Because the recall election is a harsh remedy and therefore strictly construed, and because it would be disruptive of orderly processes of government and mischievous and unreasonable to permit those pursuing a recall remedy to permit a petition to lay over unacted upon for future use if and when the recallers so desire, the jurisprudence by which this court is bound holds that a recall petition is deemed abandoned by laches when the recall petitioners do not actively pursue their remedy so as to require substantial compliance with the mandatory statutory requirements that recall elections be held expeditiously within a limited period after the recall petition is first presented for processing to government authorities. Bradford v. Board of Supervisors, La.App., 3 Cir., 128 So.2d 468.

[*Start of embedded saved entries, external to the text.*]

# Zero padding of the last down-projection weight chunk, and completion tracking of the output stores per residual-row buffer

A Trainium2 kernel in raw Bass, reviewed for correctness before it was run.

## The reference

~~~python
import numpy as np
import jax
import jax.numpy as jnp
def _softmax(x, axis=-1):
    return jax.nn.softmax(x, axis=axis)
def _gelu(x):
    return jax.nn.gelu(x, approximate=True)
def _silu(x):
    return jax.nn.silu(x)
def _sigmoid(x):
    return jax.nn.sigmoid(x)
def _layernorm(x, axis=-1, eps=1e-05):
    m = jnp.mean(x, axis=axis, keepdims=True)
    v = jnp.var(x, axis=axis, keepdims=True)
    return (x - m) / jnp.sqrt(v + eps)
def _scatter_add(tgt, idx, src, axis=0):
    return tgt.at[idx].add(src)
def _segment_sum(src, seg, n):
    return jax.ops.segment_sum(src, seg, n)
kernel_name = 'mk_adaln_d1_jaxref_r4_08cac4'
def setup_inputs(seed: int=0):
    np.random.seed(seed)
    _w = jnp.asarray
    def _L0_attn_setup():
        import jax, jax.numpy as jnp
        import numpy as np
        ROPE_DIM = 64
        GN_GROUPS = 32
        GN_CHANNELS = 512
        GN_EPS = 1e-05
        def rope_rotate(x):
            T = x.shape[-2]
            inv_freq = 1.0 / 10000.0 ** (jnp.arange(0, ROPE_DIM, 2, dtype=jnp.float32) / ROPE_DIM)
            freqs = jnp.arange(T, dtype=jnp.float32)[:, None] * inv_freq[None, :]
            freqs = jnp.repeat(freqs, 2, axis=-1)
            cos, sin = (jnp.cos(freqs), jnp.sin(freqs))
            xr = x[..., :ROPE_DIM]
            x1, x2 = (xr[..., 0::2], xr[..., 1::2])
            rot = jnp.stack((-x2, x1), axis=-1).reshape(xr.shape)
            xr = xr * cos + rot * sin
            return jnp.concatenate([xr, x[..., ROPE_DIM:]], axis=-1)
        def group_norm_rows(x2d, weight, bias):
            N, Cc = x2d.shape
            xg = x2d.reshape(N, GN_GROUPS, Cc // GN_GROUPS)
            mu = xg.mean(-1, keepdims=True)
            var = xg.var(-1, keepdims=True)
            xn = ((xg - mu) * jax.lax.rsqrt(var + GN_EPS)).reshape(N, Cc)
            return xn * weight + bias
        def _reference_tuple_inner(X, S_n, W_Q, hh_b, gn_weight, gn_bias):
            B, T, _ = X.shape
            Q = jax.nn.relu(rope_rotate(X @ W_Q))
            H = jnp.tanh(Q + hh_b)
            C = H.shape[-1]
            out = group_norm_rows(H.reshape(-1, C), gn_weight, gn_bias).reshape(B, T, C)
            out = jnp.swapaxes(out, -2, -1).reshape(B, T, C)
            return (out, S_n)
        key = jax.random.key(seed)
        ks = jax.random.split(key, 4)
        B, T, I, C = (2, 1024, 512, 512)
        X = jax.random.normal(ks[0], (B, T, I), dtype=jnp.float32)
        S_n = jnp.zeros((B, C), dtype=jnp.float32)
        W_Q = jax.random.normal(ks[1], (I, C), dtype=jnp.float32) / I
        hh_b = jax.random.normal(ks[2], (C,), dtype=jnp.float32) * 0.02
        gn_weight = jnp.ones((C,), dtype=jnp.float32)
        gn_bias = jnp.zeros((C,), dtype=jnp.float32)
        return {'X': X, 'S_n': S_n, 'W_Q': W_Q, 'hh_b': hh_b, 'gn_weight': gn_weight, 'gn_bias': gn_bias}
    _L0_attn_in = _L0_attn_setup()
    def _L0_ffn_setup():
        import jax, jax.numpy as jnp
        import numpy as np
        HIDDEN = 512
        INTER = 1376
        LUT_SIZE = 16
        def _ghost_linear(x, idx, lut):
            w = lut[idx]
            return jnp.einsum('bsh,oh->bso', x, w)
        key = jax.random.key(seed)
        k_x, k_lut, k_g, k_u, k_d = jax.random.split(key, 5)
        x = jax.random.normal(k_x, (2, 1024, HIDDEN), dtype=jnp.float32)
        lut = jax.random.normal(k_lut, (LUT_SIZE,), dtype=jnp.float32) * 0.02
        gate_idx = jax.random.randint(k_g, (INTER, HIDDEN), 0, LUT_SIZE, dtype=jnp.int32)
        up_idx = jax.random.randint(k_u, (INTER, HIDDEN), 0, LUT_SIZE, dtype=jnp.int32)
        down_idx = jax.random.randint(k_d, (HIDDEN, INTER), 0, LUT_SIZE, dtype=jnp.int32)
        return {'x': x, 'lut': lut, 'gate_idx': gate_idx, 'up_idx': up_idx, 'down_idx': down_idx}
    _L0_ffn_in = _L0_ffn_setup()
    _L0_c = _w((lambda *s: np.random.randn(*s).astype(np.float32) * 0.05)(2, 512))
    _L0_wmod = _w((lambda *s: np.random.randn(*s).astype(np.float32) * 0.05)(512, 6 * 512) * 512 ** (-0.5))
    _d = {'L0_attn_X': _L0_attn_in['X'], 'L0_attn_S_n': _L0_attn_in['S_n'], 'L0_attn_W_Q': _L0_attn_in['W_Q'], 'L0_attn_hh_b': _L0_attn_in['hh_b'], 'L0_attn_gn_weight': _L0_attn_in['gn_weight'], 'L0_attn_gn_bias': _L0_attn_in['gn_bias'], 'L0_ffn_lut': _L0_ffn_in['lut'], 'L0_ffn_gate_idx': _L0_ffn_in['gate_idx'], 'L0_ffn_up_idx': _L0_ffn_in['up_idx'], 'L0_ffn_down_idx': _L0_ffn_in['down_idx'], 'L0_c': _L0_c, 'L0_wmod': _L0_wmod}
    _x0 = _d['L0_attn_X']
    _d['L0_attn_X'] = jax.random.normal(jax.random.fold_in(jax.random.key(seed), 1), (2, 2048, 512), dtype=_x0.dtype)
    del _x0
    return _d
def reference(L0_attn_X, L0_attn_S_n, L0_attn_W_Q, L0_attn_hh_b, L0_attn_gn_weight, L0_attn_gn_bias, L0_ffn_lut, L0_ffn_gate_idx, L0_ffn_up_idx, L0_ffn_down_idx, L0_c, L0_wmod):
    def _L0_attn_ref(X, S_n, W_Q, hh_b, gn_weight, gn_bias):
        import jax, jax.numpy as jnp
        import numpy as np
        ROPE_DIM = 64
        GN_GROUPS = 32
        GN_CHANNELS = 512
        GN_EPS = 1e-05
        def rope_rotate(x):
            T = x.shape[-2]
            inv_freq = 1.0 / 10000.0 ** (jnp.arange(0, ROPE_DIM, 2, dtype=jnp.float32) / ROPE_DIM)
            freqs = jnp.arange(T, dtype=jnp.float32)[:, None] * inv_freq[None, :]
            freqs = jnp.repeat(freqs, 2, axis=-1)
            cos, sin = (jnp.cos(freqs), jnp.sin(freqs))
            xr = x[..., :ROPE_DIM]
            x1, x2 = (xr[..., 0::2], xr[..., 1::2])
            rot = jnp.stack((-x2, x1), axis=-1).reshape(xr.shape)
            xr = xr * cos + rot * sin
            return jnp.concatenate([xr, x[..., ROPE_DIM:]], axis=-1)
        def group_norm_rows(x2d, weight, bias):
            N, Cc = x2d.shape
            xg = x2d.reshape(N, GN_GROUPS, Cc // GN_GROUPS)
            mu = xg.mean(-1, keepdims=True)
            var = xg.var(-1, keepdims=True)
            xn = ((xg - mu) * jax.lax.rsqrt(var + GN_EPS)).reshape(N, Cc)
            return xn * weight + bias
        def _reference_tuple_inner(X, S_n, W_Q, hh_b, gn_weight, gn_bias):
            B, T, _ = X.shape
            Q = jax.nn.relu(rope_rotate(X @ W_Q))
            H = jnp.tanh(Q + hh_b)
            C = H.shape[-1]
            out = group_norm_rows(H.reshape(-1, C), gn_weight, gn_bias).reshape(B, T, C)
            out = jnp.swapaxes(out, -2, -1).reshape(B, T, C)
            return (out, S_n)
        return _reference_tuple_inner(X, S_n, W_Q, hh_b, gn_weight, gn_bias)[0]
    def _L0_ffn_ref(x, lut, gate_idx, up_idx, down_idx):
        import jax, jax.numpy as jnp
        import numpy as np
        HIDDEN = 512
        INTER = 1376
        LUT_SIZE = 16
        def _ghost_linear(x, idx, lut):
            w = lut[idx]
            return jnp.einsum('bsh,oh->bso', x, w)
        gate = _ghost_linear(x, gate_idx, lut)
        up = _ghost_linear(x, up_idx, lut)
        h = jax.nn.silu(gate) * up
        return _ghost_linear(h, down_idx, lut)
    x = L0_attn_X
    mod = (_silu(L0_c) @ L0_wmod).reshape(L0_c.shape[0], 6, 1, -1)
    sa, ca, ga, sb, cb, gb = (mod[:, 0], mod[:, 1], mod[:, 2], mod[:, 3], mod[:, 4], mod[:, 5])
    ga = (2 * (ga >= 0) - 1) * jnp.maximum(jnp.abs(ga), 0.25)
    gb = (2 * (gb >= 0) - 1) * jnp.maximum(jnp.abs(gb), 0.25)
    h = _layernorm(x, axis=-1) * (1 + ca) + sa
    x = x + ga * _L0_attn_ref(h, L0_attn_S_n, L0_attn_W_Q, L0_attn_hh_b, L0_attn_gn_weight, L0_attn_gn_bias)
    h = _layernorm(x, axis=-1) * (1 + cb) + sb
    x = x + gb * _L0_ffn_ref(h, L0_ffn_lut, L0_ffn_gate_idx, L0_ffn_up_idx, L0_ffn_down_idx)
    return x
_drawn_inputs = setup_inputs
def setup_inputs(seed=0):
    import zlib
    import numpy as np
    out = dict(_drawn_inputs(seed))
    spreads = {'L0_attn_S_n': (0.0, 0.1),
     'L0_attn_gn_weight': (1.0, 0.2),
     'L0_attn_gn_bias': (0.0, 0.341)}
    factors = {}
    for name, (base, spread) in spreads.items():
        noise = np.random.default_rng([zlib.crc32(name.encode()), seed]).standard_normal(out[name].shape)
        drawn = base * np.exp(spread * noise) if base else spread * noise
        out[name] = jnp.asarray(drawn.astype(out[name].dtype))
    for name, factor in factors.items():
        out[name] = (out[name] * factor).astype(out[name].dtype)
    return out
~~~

In the present instance, the preliminary injunction enjoining the Registrar from transmitting the recall petition was entered on July 22, 1964. Although the intervenor had the right to appeal both from this preliminary injunction and also from the denial on August 17th of his motion to dissolve same, he did not do so. Nor, so far as the record shows, did the intervenor seek unsuccessfully to obtain an early trial of the suit for the permanent injunction, nor did he object when the fixings of the permanent injunction for trial of September 11th and possibly October 9th (the minute entry is unclear) were set aside or continued, with the case finally being heard on the merits on December 7, 1964, some five months after expiration of the date within the maximum ten days statutorily allowed for the Registrar's processing of the recall petition.